India under Prime Minister Narendra Modi is trying to execute two highly ambitious programs: modernizing its military while also increasing the relative weight of domestic military production. These are both critical goals, but in the short term they often come into conflict, forcing India to choose between buying the most appropriate systems and waiting years until it can build equivalents at home. India has attempted to cut this knot by introducing reforms aimed at making the country more attractive to foreign defense manufacturers while stimulating domestic industry, but these have so far failed to lure capital on a large scale. For the foreseeable future, India will likely continue to juggle these competing priorities, making acquisition-by-acquisition decisions on whether to favor military readiness or its manufacturing base.
India is not just one of the world’s top arms importers: it is number one, spending $11 billion more on defense imports in 2010-16 than Saudi Arabia, the second-highest importer. Building a defense manufacturing base that will allow it to reduce its reliance on imports thus has high strategic and emotional valence for Indian policymakers. And it fits well with Modi’s flagship ‘Make in India’ initiative, launched in September 2014 to encourage foreign companies to pick India as a manufacturing destination. Ideally, India will eventually not just make its own defense products, it will manufacture for other markets as well.
India has taken important steps to increase its attractiveness as a defense manufacturing destination.
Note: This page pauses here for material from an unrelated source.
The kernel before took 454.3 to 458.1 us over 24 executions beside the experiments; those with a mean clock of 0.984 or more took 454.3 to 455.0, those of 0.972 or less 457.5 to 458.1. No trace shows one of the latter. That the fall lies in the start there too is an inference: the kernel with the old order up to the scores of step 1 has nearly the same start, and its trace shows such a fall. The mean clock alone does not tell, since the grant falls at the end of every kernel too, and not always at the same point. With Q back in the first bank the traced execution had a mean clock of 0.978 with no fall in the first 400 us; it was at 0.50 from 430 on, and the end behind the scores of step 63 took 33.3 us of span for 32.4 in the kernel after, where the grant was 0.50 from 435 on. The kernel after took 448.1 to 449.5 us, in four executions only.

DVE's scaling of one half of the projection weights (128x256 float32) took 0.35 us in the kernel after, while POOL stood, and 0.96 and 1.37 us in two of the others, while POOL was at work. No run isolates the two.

Of the reforms listed in a recent summary produced by the central government, the most important is the decision to raise the cap on foreign direct investment (FDI) in defense manufacturers to 49 percent without government approval. Investment up to 100 percent is now technically possible with government consent. This change, critically, creates the possibility for foreign manufacturers to make in India while keeping control of their technology, rather than passing it on to an Indian-owned and -managed partner. The Modi government also extended the default term of defense manufacturing licenses, sharply reduced the number of defense products requiring a license, and lowered export controls on certain defense items.
But the data on investment makes clear that these reforms have fallen short. FDI in the defense sector in the most recent fiscal year (ending March 2017) was an abysmal $10,000. India rejected the first and so far only proposal it has received for 100 percent FDI in defense, an attempt by French naval firm DCNS to build submarine engines in India. In February 2017, then-Defence Minister Manohar Parrikar clarified that 100 percent FDI in defense would be permitted only when India has no expertise in manufacturing that product. Given the aggressive expansionist tendencies of the public Defence Research and Development Organization (DRDO), this sets a very high bar. DRDO has been loath to admit that there is any area of defense production in which it lacks expertise, and this tendency scuppered the DCNS proposal. It remains to be seen whether Parrikar’s successor, joint Finance and Defence Minister Arun Jaitley, will take a different approach, but there are rumors that he is considering removing all FDI caps for the sector.
Nor has India’s defense modernization proceeded as planned. In private conversations, Indian defense analysts and retired officers complain that the Indian infantryman’s basic kit has barely changed in 25 years. And even basic supplies can be scarce: in the most recent procurement scandal, a report by the Comptroller and Auditor General revealed that national stocks of 40 percent of standard ammunition types were insufficient to fight a 10-day war—a figure that has barely improved since 2013.
On the strategic level, critical large-scale procurements have blown past deadlines. After staging a decade-long acquisition process to purchase 126 combat aircraft, India ended up buying 36 off the shelf, at a higher price per plane. The need for a new fighter jet remains, but India does not seem inclined to move quickly on Lockheed Martin’s offer to move global F-16 production to India. The government’s willingness to give DRDO and public sector defense enterprises years to try to produce an acceptable domestic product also creates delay: the Indian Navy has rejected the indigenously designed Tejas and started a new procurement for a jet that can be used in its current and future aircraft carriers.
But lack of funds also slows modernization. Steadily rising budget allocations obscure the fact that spending increases are largely going to revenue rather than capital expenditure, particularly salaries. The Parliamentary Standing Committee on Defence noted that the 2017-18 capital acquisitions budget was actually lower than the previous year’s in both real and nominal terms. The Ministry of Defence has submitted an urgent request for $3.1 billion in additional funds, saying that it has spent 50 percent of its capital budget and 41 percent of its revenue budget four months into the fiscal year.
Defense acquisition may be a monopsony, but when it comes to decisions on plant placement, defense manufacturers are spoilt for choice. Given the intense global competition for investment and high-skilled manufacturing jobs, India can’t rely on just its position as the world’s top defense importer to lure manufacturing. It will have to work harder to improve its general manufacturing climate, reduce uncertainty on foreign direct investment, and streamline the acquisitions process to create a more predictable revenue flow for foreign and domestic manufacturers.